Problems are inevitable in any industry that deals with large numbers of people on tight schedules on a daily basis. I can’t help but wonder, however, if our industry treated our customers like the airline industry treats their customers, our customers might decide that cooking at home wasn’t such a bad alternative to dining with us. I don’t mean to be smug. We certainly have our own opportunities and challenges every day. Orders get taken wrong, food gets cooked incorrectly, incomplete drive-thru orders given to us, and 30-minute waits turn into 60-minute waits, and so on, and so on. But in my experience we don’t usually ask the customer to just expect that this is the inevitable result of eating with us. In most cases we try to make amends so as to not lose the customer’s business in the future. Or at least I like to think so.
It has been an interesting week. Domino’s was in the national news as a result of two idiot employees who forgot to wear fake mustaches when airing their food tampering crimes on YouTube. It could have happened to any restaurant company, Domino’s just happened to win the bad news lottery. I can assure you that it has been the topic of conversation with many restaurant companies. With the prevalence of social media and “every phone is a camera”, how do you protect your company from being punk'd by the unthinking actions of those who represent your brand with actions that don’t represent your brand?

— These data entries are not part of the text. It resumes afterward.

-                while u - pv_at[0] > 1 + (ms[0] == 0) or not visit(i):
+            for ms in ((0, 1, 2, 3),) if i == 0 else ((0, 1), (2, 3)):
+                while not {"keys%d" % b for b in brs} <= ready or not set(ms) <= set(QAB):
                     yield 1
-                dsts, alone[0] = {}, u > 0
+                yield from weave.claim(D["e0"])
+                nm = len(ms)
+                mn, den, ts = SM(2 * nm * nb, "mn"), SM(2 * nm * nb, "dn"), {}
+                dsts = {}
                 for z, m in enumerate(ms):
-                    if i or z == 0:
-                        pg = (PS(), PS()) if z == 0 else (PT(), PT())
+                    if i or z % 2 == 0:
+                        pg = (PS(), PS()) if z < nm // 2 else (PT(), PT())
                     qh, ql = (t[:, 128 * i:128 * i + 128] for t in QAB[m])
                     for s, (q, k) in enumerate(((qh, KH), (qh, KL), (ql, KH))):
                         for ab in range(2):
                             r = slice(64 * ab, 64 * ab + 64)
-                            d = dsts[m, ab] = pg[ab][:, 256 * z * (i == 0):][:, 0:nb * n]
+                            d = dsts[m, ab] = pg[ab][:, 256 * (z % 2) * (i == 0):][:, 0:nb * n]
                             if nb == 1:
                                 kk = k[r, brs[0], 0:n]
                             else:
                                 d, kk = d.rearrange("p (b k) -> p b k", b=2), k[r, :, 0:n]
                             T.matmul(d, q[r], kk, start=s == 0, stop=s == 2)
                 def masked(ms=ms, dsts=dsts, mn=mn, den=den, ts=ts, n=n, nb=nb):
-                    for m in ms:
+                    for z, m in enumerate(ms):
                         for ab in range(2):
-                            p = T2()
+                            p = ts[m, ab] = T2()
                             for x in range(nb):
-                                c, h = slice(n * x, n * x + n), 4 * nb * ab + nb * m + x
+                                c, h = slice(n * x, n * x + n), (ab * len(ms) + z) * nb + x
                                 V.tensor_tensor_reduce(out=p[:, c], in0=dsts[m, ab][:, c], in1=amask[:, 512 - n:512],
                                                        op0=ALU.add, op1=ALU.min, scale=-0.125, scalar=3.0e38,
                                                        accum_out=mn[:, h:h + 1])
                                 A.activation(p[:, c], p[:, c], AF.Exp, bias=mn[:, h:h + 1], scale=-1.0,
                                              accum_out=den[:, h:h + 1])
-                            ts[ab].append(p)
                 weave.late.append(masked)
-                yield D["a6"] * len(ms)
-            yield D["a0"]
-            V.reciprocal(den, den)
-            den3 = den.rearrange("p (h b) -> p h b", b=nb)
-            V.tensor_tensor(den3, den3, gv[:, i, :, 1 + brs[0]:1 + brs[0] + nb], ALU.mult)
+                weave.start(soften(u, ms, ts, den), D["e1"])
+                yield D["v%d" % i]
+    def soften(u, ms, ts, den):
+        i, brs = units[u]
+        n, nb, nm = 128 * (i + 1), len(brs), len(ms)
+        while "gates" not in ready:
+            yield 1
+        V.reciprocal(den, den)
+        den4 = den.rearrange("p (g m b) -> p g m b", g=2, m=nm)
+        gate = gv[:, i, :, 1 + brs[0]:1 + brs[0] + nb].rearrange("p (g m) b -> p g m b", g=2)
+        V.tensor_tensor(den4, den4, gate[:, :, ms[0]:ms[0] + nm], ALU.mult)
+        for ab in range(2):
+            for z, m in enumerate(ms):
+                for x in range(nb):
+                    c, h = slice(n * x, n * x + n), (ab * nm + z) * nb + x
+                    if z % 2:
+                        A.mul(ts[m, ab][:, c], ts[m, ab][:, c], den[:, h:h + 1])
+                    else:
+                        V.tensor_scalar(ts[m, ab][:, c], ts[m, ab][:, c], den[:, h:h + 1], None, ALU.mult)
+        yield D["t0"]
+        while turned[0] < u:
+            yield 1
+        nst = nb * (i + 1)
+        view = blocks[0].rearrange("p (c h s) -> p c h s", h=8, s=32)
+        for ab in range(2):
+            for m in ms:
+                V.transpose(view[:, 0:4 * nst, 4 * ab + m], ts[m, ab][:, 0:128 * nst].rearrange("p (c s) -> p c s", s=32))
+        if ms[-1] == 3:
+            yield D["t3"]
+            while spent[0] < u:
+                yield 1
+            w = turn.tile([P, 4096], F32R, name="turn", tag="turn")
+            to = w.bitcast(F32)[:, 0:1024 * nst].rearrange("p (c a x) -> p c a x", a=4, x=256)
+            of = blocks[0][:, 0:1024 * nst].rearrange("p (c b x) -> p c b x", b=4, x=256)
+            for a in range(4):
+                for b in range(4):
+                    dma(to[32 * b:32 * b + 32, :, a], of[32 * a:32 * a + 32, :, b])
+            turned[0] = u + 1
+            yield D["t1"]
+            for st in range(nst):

Seemingly unrelated to our industry, Susan Boyles, a 47-year old woman appearing on the British version of American Idol stunned the judges and the world with a song that moved many to tears. Why was this such a big surprise in a talent contest for singers? It was simply because she didn’t look the part. The judges and the audience were prepared to hate her performance until she opened her mouth and the first notes came out. It never occurred to Susan that looks had anything to do with an ability to sing. How many of our restaurants never get a fair chance with the public because of the way they look on the outside or inside? Unfortunately for us, looks do matter.
The stock market has been smiling on restaurant stocks during the past week. The smart money, unfortunately the same people who make dumb decisions with it, seems to feel that there is mounting evidence that our sales problems have bottomed out and the light at the end of the tunnel is not another train. Time will tell.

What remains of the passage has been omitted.